HALIBUT cheeks and short ribs. Scallops and foie gras. Squid and pig's ears. Lobster and squab. Recognize the theme? It's surf and turf.
For the guy shuffling chips at a Vegas craps table, hoping for a hot roller -- or at least a meal comped by the pit boss -- surf and turf means a thick steak and a fat lobster tail. But chefs are navigating uncharted waters and ranging beyond the plains to create new takes on the steakhouse standby.
Their sometimes wild iterations continue to evolve and proliferate despite the fact that some food lovers think the classic American pairing is based on an uneasy marriage of meat and fish.
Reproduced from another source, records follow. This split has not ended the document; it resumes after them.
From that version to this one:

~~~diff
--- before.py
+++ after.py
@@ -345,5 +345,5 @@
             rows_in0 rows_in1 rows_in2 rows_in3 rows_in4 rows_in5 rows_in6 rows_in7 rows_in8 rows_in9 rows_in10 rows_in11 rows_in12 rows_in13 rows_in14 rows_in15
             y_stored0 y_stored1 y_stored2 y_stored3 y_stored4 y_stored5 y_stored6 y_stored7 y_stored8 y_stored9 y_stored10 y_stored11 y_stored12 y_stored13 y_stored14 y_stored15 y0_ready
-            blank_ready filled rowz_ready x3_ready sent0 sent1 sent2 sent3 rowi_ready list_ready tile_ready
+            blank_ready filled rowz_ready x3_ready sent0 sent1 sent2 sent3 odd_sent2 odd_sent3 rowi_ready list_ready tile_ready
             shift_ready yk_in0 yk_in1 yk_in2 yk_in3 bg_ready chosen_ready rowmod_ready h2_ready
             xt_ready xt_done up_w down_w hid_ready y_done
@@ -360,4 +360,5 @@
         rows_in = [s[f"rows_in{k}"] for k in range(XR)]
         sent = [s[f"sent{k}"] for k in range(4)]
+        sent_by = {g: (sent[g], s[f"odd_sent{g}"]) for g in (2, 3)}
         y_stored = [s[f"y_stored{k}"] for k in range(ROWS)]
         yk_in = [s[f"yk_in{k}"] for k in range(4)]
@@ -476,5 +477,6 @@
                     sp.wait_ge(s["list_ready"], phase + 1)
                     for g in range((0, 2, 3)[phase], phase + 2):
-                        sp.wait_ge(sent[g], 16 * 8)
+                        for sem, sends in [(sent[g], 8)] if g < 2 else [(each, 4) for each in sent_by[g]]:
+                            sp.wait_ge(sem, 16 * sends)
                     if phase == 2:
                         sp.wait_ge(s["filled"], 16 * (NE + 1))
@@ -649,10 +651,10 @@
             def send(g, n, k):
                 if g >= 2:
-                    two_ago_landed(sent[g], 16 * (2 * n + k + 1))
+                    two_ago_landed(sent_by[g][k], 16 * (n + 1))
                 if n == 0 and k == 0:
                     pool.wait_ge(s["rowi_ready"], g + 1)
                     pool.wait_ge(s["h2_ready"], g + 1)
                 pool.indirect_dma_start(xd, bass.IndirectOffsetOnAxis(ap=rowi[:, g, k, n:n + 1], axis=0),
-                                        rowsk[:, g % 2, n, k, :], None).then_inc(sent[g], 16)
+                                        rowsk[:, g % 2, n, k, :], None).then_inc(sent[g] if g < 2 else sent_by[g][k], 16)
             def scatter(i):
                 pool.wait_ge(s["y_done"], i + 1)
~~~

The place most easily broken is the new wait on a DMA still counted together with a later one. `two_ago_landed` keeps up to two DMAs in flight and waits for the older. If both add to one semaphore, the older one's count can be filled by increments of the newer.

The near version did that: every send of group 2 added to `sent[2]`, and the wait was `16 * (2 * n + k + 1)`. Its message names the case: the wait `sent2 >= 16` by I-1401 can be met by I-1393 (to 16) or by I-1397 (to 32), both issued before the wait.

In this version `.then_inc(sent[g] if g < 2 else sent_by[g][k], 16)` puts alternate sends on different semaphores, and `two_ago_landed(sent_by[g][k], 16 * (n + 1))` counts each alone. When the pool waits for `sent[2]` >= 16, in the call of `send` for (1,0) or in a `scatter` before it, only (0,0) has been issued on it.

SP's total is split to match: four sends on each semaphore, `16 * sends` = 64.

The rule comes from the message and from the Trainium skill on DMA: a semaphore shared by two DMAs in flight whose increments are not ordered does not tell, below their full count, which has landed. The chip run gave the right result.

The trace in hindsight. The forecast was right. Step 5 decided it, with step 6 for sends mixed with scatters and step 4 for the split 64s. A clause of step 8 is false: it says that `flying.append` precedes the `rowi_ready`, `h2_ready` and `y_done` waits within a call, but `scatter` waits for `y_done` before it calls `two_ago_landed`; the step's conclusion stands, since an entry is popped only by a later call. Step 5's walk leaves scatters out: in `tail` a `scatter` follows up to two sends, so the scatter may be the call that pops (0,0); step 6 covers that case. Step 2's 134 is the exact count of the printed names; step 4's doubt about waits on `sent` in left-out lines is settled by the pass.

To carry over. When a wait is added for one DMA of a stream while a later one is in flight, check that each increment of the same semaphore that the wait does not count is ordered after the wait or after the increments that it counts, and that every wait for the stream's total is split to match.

And whether inspired by the land-sea combinations of international cuisines or maybe just the American dream of having it all, especially on one plate, today's surf-and-turf combinations are more varied than the possible rolls on a pair of six-sided dice.
"So many meats go really well with seafood because they'll add richness or fat that a lot of seafood doesn't have," says Water Grill executive chef David Lefevre. "With a flounder or a sole or a John Dory or a flakier, whiter-fleshed seafood, a rich piece of meat contrasts with the lean fish and adds a new dimension of flavor."
On the other hand, Sona executive chef David Myers combines big-eye tuna with veal tongue because of what he sees as similarities. The tuna is seared rare and the tongue is braised, then crisped in a pan. "I like the depth of flavors, the meaty richness of a specialty meat with the rawness and meatiness of the tuna.... It's a combination that works as a red-wine-oriented dish," Myers says.
What's the obsession behind the compulsion to unite land and sea on the plate? "I think people will always gravitate toward surf and turf because we've all been raised with it. I remember it from my parents," says David Lentz, chef at the Hungry Cat, who has offered as a special a "mainstream surf and turf": grilled rib-eye and butter-poached lobster with a bearnaise sauce. It's the bearnaise sauce that helps pull it all together, Lentz says, because "you can use it either with the lobster on its own or the steak on its own."
Lentz also has experimented with pairings such as monkfish with beef cheeks. "It's through trial and error that we've come up with these combinations," he says.